Concepts
Asynchronous API Requests: Technical Overview
This section provides a high level technical explanation of how our asynchronous API endpoints work. We'll examine the internal processes, advantages of the approach, and best practices for implementation. For authentication details, please refer to the Authentication & Security section.
Asynchronous Processing
The asynchronous communication flow is more complex, but your client isn't blocked until the data preparation is finished and the approach can deal with much bigger data. The flow is visualized in the diagram below:
sequenceDiagram
participant Client
participant POST Endpoint
participant GET Endpoint
participant Backend
Client->>POST Endpoint: POST /v3/devices/status (with timerange and fileformat)
POST Endpoint->>Backend: Start data preparation
Backend-->>POST Endpoint: Return request_uuid
POST Endpoint-->>Client: Response with status "Submitted" and request_uuid
Note over Client: Wait and start polling...
Client->>GET Endpoint: GET /v3/devices/status/{request_uuid}
GET Endpoint->>Backend: Check status
Backend-->>GET Endpoint: Status information
GET Endpoint-->>Client: Status "In Progress"

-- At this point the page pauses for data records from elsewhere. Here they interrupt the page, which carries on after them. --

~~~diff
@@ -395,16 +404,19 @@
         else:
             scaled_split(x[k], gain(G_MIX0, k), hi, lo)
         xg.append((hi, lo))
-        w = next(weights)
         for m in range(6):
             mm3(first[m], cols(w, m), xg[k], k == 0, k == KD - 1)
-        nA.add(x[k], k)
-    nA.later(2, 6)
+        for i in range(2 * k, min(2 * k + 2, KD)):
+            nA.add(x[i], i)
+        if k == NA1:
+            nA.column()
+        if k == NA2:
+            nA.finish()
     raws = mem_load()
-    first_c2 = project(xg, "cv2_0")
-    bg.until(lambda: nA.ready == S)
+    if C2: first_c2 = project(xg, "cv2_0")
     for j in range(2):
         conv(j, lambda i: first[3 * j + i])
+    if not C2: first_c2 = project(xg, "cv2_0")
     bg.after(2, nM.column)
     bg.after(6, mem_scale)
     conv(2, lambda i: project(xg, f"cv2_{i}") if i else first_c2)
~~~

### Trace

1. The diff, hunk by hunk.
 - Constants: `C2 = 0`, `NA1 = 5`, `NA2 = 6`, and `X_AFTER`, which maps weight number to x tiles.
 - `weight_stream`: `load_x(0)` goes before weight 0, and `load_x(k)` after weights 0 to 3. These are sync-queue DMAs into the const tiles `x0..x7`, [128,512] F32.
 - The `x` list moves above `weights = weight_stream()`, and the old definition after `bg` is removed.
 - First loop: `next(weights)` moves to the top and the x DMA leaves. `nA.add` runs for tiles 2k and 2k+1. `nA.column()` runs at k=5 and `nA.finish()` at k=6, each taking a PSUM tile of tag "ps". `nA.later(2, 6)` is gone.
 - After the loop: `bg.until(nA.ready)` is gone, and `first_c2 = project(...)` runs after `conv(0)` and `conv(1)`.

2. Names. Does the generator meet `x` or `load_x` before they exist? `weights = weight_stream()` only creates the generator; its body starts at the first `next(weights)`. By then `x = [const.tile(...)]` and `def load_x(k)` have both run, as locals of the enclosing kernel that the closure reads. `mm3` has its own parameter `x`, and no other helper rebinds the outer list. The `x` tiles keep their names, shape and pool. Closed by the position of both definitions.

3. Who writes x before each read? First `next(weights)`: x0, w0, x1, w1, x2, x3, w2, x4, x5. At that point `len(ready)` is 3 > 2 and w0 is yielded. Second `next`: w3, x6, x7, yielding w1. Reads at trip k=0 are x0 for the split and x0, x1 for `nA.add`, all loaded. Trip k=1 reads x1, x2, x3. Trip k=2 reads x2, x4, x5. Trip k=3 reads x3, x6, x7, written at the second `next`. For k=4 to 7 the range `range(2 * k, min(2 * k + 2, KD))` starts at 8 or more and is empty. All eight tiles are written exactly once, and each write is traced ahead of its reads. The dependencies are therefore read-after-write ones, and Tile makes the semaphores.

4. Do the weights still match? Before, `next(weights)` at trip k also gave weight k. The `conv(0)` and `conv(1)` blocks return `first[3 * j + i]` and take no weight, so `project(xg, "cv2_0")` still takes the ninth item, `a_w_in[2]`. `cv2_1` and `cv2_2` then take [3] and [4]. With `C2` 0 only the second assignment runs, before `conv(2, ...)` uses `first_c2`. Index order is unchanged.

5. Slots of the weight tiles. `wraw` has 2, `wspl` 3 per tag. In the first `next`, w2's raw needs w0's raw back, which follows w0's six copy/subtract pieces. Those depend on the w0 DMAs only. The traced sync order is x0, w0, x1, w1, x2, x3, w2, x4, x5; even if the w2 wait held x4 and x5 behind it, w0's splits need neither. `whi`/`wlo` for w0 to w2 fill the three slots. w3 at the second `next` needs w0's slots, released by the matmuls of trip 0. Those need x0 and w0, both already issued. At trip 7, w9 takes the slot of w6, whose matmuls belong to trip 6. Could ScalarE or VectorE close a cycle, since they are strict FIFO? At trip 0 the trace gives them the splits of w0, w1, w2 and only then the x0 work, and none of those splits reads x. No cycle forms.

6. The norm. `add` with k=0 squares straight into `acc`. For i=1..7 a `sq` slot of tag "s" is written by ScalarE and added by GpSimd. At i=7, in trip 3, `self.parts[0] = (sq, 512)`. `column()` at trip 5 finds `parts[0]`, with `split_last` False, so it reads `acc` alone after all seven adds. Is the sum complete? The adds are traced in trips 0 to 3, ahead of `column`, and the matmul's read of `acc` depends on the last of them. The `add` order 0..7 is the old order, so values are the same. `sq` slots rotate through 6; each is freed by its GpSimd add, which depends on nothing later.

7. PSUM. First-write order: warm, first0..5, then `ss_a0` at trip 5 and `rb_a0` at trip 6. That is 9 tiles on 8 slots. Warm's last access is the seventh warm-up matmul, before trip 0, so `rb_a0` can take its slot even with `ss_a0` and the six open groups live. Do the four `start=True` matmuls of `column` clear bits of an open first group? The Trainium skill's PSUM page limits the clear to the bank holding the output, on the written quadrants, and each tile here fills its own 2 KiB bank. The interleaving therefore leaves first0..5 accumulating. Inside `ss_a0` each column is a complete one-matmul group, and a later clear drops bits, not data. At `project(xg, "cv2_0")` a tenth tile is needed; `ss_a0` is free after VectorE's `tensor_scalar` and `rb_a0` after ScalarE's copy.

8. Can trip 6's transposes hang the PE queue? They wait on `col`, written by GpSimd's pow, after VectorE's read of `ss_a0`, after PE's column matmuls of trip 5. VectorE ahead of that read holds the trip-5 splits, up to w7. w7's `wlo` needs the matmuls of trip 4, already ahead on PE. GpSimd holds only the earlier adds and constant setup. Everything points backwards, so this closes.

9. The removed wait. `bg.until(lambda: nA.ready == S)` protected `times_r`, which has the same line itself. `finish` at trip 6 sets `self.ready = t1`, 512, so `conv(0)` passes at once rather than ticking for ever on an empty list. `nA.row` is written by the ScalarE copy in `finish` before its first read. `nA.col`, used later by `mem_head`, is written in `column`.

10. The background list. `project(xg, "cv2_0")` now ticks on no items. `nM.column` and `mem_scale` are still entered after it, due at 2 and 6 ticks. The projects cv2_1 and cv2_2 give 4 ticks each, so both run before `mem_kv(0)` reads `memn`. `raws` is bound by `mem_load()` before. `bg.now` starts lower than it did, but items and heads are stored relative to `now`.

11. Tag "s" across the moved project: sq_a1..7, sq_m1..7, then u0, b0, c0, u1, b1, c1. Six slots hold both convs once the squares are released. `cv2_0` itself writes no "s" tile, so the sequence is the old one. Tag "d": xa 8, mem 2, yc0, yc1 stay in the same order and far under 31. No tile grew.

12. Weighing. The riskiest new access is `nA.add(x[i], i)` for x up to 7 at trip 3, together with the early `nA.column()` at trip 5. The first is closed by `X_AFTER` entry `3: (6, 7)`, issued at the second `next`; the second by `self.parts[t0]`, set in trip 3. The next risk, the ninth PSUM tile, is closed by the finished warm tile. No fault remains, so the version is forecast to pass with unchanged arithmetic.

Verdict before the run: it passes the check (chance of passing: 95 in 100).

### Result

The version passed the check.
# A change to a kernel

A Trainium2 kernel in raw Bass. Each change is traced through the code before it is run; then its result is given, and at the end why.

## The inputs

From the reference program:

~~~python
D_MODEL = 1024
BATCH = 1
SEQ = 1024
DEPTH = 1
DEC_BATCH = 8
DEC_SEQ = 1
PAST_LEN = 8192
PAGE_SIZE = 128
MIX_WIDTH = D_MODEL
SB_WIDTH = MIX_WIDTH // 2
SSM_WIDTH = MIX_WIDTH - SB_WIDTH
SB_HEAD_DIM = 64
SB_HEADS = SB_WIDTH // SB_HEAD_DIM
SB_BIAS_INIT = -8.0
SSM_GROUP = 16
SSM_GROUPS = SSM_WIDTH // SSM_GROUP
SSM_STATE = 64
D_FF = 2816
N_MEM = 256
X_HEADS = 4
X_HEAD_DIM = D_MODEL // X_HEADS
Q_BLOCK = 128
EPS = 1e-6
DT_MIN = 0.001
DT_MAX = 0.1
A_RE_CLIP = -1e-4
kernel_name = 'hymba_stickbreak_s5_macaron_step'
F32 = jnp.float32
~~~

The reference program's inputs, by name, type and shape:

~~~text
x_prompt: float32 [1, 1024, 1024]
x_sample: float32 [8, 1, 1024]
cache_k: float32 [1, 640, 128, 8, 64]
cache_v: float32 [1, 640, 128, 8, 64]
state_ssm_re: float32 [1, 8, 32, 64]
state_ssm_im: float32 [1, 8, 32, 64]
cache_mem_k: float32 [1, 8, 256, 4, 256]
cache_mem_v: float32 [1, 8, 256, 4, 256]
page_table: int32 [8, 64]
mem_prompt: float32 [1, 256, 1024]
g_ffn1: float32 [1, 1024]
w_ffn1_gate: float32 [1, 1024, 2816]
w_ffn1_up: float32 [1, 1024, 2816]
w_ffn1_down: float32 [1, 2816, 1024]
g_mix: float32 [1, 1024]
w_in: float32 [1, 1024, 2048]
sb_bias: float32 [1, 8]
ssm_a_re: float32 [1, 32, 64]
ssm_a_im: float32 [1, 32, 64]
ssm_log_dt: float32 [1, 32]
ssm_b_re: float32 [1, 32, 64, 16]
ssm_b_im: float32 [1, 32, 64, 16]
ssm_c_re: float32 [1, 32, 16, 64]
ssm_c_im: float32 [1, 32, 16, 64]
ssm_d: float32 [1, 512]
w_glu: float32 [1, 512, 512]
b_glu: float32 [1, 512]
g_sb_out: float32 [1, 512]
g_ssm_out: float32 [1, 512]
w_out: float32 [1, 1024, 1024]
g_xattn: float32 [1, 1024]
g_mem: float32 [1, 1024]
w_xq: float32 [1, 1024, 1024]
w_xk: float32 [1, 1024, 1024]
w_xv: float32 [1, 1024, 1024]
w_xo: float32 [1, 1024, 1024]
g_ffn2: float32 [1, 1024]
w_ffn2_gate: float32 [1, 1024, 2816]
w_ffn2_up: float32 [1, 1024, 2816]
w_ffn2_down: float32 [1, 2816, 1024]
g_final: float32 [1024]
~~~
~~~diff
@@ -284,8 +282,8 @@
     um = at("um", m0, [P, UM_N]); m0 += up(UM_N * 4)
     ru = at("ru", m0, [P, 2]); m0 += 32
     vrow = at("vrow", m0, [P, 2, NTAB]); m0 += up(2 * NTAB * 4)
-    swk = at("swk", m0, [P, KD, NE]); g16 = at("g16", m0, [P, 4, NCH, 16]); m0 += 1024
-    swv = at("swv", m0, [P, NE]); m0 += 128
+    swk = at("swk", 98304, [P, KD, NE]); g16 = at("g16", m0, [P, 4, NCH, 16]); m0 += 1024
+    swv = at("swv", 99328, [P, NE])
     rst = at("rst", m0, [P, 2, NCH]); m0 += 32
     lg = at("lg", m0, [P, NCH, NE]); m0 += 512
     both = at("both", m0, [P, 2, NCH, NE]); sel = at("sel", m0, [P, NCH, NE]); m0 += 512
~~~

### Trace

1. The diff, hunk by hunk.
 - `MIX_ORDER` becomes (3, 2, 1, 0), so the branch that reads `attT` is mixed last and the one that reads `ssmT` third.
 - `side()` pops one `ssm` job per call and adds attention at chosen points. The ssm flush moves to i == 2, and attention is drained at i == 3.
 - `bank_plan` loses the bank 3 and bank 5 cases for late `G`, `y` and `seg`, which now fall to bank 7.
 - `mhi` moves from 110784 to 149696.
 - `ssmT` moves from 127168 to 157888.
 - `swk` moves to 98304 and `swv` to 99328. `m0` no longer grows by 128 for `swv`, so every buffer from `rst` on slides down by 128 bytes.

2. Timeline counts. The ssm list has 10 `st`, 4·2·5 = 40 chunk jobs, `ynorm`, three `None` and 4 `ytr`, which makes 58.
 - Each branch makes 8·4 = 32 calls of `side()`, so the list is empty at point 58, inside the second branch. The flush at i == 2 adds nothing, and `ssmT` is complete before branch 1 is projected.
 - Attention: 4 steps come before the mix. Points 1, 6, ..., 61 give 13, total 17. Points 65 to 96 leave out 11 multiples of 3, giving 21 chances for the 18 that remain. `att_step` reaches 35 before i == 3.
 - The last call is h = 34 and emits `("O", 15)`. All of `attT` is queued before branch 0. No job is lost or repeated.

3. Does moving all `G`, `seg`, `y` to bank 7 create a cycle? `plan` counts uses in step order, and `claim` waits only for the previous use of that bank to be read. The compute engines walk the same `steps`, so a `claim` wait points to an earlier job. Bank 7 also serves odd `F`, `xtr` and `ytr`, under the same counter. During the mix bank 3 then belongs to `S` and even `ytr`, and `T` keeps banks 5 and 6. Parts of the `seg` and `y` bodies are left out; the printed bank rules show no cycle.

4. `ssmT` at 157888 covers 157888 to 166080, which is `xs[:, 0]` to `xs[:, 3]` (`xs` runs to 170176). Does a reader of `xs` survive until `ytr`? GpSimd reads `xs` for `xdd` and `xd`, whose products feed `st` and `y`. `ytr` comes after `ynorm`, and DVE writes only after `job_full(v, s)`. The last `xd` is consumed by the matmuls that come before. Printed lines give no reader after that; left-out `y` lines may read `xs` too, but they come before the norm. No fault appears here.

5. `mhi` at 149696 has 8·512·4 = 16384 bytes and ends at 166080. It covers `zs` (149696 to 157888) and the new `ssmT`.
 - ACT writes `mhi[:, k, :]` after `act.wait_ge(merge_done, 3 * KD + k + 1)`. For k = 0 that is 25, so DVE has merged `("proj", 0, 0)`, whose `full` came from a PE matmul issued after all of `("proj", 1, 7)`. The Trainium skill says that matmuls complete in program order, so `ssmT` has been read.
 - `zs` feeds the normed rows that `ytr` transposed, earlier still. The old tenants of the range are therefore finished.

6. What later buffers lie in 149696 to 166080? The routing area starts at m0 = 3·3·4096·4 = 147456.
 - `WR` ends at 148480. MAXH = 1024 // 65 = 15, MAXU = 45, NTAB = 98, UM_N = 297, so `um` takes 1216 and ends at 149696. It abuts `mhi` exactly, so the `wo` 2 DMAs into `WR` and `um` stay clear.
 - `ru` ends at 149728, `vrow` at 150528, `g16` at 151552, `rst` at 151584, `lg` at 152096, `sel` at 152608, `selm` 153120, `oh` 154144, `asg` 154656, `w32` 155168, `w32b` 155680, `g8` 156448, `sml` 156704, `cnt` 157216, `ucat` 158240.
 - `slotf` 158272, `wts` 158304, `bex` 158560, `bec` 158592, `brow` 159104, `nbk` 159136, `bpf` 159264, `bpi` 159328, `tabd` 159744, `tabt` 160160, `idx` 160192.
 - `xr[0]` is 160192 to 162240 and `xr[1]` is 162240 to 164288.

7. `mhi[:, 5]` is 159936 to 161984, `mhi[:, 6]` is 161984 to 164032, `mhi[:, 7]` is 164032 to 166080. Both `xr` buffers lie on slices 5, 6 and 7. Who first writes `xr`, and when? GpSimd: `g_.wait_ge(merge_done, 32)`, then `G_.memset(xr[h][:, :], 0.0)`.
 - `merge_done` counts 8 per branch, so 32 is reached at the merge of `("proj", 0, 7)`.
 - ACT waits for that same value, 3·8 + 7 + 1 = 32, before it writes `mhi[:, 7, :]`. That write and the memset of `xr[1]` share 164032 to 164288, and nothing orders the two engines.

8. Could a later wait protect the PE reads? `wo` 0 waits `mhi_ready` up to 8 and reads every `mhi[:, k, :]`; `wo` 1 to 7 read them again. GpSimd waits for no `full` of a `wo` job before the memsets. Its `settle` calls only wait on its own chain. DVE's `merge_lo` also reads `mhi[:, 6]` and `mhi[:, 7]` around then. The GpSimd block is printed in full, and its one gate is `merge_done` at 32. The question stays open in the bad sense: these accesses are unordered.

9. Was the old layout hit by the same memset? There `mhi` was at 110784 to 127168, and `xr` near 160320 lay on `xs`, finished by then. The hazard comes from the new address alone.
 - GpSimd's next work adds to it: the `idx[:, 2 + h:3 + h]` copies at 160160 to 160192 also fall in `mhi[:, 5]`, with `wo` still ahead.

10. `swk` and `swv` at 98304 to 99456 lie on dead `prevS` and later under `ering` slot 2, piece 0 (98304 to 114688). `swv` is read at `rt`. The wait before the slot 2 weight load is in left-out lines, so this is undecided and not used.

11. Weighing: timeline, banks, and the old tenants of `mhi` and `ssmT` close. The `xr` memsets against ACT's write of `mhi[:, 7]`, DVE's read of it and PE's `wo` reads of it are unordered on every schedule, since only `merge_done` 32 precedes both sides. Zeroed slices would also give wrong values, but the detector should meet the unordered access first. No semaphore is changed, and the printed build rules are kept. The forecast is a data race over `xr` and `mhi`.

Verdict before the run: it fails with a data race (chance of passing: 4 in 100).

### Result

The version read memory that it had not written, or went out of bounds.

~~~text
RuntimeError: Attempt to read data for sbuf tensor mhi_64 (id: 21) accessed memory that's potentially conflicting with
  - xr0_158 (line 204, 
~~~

Note over Client: Wait and request again...
Client->>GET Endpoint: GET /v3/devices/status/{request_uuid}
GET Endpoint->>Backend: Check status
Backend-->>GET Endpoint: Status information
GET Endpoint-->>Client: Status "In Progress"
Note over Backend: Data preparation completes
Note over Client: Further request after waiting
Client->>GET Endpoint: GET /v3/devices/status/{request_uuid}
GET Endpoint->>Backend: Check status
Backend-->>GET Endpoint: Status with URLs
GET Endpoint-->>Client: Status "Completed" with download URLs
Client->>Backend: Request file via download URL
Backend-->>Client: Delivers result file
What happens:
- Request Submission: When you submit a request to an asynchronous endpoint, the API immediately returns a request identifier (
request_uuid) and places your actual data request in a processing queue. - Background Processing: In the background the system starts to prepare your requested data. This happens independently of the HTTP connection that submitted the request. Your client can do something else during the processing.
- Status Tracking: The API provides your client with the state of your request over the GET endpoint. The state always starts with
Submittedwhen you send your request to the POST endpoint for the first time. - Result Storage: Once processing is complete, the results are stored in a temporary cloud storage location and download URLs are generated. The URL is provided by the GET endpoint.
- Result Retrieval: You use the provided URLs to download the result files directly from storage.
Request Status Values
| Status | Description |
|---|---|
Submitted |
The request has been received and queued for processing. |
In Progress |
The backend is actively preparing your data. |
Completed |
Processing is finished. Download URLs are available in the response. |
Polling Best Practices
When polling the GET endpoint for status updates, keep the following in mind:
- Polling interval: Wait at least a few seconds between requests. Polling too aggressively wastes quota and adds unnecessary load on the API.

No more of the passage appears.